Celaena hingegen ist mit allem ausgestattet, was eine Fantasyheldin braucht. Sie ist unfassbar stark, mutig, unerschrocken – und tödlich. Trotz ihrer Vergangenheit und ihrem Dasein als Assassine hat sie ein großes Herz und sorgt sich um andere.
Neben diesen Eigenschaften ist sie aber vor allem eins: ein Mädchen. Ein achtzehnjähriges Mädchen mit einer Vorliebe für Musik, Bücher und schöne Kleider. Und Sarah J. Maas beweist, dass das eine das andere nicht ausschließt, sondern zusammenpasst wie die zwei Seiten einer Medaille.
Ich habe mich nach dem Lesen gefragt, wieso mir hier zum ersten Mal so positiv ein weiblicher Fantasy-Charakter auffällt. Dann habe ich bemerkt, dass ich tatsächlich zum ersten Mal Fantasy lese, die von einer Frau geschrieben wurde (von Romance Fantasy mal abgesehen, die zähle ich hier nicht dazu).

“You like to read?”
She raised an eyebrow. “Don’t you?”

Calaena ist also eindeutig mein Lieblingscharakter und ich konnte mich von Anfang an richtig gut in sie hineinversetzen, nicht zuletzt wegen ihrer Liebe zu Büchern. Aber auch alle anderen Charaktere sind gut gestaltet. Da man sie alle durch Celaenas Augen sieht, fällt es manchmal schwer sie einzuschätzen, was das Buch noch spannender macht.
Die Ausnahme bilden hier Dorian und Chaol, in deren Gedanken man ab und an Einblick erhält.
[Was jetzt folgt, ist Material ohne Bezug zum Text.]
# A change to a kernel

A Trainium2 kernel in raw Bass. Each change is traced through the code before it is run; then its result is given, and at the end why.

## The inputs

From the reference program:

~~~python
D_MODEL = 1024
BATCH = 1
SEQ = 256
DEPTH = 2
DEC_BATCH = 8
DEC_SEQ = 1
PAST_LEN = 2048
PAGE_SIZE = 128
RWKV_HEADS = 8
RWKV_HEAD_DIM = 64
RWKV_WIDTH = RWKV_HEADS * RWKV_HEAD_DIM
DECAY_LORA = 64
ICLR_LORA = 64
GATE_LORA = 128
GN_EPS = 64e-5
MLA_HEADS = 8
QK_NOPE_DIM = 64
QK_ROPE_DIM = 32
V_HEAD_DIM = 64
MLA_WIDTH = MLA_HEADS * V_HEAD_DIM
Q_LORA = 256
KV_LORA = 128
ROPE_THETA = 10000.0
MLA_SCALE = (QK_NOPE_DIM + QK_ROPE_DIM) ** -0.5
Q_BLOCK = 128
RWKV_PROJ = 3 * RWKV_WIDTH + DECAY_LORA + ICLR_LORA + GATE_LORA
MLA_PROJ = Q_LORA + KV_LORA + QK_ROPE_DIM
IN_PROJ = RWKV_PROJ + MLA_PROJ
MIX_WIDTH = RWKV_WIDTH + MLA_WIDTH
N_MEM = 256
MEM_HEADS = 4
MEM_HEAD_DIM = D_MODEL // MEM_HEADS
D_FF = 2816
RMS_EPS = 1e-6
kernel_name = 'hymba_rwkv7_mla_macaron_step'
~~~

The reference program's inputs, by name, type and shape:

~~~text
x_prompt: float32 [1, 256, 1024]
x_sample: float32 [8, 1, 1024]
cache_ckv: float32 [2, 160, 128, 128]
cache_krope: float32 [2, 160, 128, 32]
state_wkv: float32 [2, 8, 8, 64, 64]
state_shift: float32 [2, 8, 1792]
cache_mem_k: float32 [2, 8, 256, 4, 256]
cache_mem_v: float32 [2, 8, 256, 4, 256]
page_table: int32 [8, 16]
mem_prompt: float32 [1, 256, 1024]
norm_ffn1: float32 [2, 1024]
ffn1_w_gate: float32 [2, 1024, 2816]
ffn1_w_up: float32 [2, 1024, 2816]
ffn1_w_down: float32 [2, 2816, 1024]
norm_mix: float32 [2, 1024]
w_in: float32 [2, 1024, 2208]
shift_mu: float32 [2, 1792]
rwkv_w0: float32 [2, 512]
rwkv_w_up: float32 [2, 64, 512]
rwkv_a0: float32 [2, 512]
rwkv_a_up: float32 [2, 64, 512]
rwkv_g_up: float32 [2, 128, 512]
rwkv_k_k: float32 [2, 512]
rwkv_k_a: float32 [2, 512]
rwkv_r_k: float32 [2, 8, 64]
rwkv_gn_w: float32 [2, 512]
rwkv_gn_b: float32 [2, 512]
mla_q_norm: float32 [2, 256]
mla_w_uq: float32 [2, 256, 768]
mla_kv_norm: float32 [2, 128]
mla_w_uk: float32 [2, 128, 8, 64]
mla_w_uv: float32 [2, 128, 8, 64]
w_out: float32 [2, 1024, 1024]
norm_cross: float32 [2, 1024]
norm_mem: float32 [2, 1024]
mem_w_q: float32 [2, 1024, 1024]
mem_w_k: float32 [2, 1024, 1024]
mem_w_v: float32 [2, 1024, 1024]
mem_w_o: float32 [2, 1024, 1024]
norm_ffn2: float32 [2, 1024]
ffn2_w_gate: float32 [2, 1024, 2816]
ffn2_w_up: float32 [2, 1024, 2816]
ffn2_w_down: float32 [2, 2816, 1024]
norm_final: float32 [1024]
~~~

Gut gefallen hat mir, dass die Liebesgeschichte nicht zu sehr in den Vordergrund gestellt wurde, wie die Inhaltsangabe meiner Meinung nach vermuten lässt. Es gab zwar romantische Stellen, aber man war als Leser viel eher damit beschäftigt, Rätsel zu knacken und gewisse Charaktere zu hassen. 😀

Sarah J. Maas hat es außerdem geschafft, die Kapitel perfekt aufzuteilen. Sowohl von der Länge her, als auch inhaltlich. Jedes Kapitel führt uns in andere Szenen, bildet eine Art kleine Geschichte mit einem perfekten Rahmen.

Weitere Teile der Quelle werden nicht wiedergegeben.